The process of systems integration in Information Technology (IT) space varies in complexity depending on organizations and projects. Majority of enterprises use at least few different types of IT systems and, of course, these systems are somehow “Integrated”. Integration projects are caused by organizational changes and changes in supporting IT infrastructure such as migrations, upgrades, acquisitions, decommissioning, org restructuring, regulations changes and other.
Enterprise System Integration is not some simple single system upgrade or code development! Many experienced Project Managers (PM) know this well and think twice before accepting such projects!
Assuming that your project is a system integration project then, most likely, your client is a large enterprise. No doubt, small and medium size enterprises integrate their systems too, but the level of complexity and the scope cannot often justify significant capital investments.
Project Manager may be called in at different phases such as initiation, planning or design. PM may need to prepare or review and accept previously prepared project plan, scope or charter and overall project governance and alignment with PMO. Modern methodologies purists should excuse me here, but these phases are usually necessary for large enterprises just to get a project rolling, get necessary approvals and to secure the budget and your own compensation.
Part 1. Scope: Start with “What”.
I always suggest to start with defining “What”.
The scope statement may be your good starting point. It actually helps to have scope defined listing the in-scope and out of scope, assumptions, work and deliverables. “Who” “When” “How” and even “Why” can be defined later. If the organization issued the Statement of Work (SOW) make sure that your draft is aligned with it. My scope statement title draft would include the name of the project, organization and the system(s) names to be modified (changed, integrated, migrated, decommissioned …).
Integration means that your project will work with at least 2 systems. It is crucial to define what exactly is new, what is existing and what is expected “to-be” after your project is closed.
If you can write short answers to few questions below then your scope is well defined.

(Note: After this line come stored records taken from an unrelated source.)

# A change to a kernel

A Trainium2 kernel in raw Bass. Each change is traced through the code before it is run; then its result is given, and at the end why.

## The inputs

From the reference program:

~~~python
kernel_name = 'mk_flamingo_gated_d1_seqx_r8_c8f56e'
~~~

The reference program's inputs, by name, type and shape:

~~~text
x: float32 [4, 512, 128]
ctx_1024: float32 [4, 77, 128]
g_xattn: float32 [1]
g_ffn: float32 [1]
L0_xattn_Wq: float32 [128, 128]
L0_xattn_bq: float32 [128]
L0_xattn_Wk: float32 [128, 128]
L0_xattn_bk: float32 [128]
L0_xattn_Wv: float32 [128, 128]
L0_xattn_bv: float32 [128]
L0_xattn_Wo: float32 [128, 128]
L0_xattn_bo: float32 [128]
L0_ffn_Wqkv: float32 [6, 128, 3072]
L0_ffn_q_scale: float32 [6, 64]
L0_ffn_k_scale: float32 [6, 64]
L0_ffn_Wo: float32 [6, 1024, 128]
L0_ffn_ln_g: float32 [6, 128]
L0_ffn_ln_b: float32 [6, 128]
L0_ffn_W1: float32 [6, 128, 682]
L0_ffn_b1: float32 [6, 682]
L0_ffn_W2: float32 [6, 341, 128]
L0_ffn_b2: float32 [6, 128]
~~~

- What is the goal of this integration? Take it from the business case, if any, or other justifying the project doc.
- What is the end state for this enterprise after this project is complete?
- Is this project part of some larger program or portfolio?
- What equipment and software the project team will use — who will provision and what budget will pay for it?
Systems to integrate:
- Are they existing? If no — why is listed as existing? What are these systems are used for?
- Shall existing system be modified? If yes what part of the system will be changed? Is this change part of your project scope?
- Were they deployed? If yes then when and are they used in operations now? Are you responsible for their deployment, if no?
- Is this project establishing connectivity among systems? Most likely… then think about corp. security approvals.
Methodology
- Is there any specific methodology this enterprise is following? If yes keep in mind that you will need to align and, most likely, changing it is not your scope! For example, your sponsor and business stakeholder is insisting on agile and scrum approach when the rest of the organization is following the traditional or waterfall. How will you be delivering and submitting documentation and blueprinting required by other teams such as security, network administration, HR and others? Make sure you have it in writing and confirmed.
Testing and acceptance
- Testing and Quality: Besides connectivity and your system what else is expected? Is there any defects tracking system that can be utilized? Are you planning to reconcile the results? What about sustainability? What test or defect tracking system shall be used or procured? Shall this project include and pay for testing and UAT?
- Acceptance criteria: Define what is “sign-off” and method of acceptance (definition of Done/Ready if you want). Include the quality statement and list tolerance levels for defects severity (details can be defined later).
Training, Data, Security, Compliance and other
- Training: Are you responsible for the training? If yes what is expected? What about change management and is this enterprise ready for this change? I would try to keep this out of scope and leave it to the enterprise to solve its org readiness, training and change management challenges.
- Are you moving the data? Is there any restriction? Privacy? Sensitivity? Encryption? By the way, is this enterprise expects you to cleanse their data?
- What about Security, Reporting, Compliance to policies and regulations and other? Are you responsible for compliance delivery or confirmation?
- While you are collecting scope and systems details such as use, location/hosting/cloud, versions, platforms, interfaces and other you may also capture what skill and knowledge will be required (see “Who?” part). I also usually ask few simple questions: If the system is existing? Is this standard or in-house developed/customized solution? Who is the owner and who supporting it (admin)?
Uncertainties
If you learn that one of the systems cannot be modified then you have uncertainty in your hands and an obvious incompatibility. Why? If your system is not flexible enough to adapt to that other existing “frozen” system then you will need to perform additional research and analysis of using additional adapters or intermediate applications. It may be cost prohibitive to change that system or the system is no longer supported by the vendor or the system was developed in house and cannot be modified anymore. For example financial mainframe based application or compiled mission critical application on pre-packaged infrastructure. PM may still propose to make changes to such system as an option but make sure that decisions are driven by the review of the options and impacts analysis and recommended approach is well documented and accepted. These are the good candidates for assumptions and constraints parts of the scope draft.
As you can see the scope of the integration project is mostly dependent on multiple internal to the enterprise resources, external service providers and software vendors.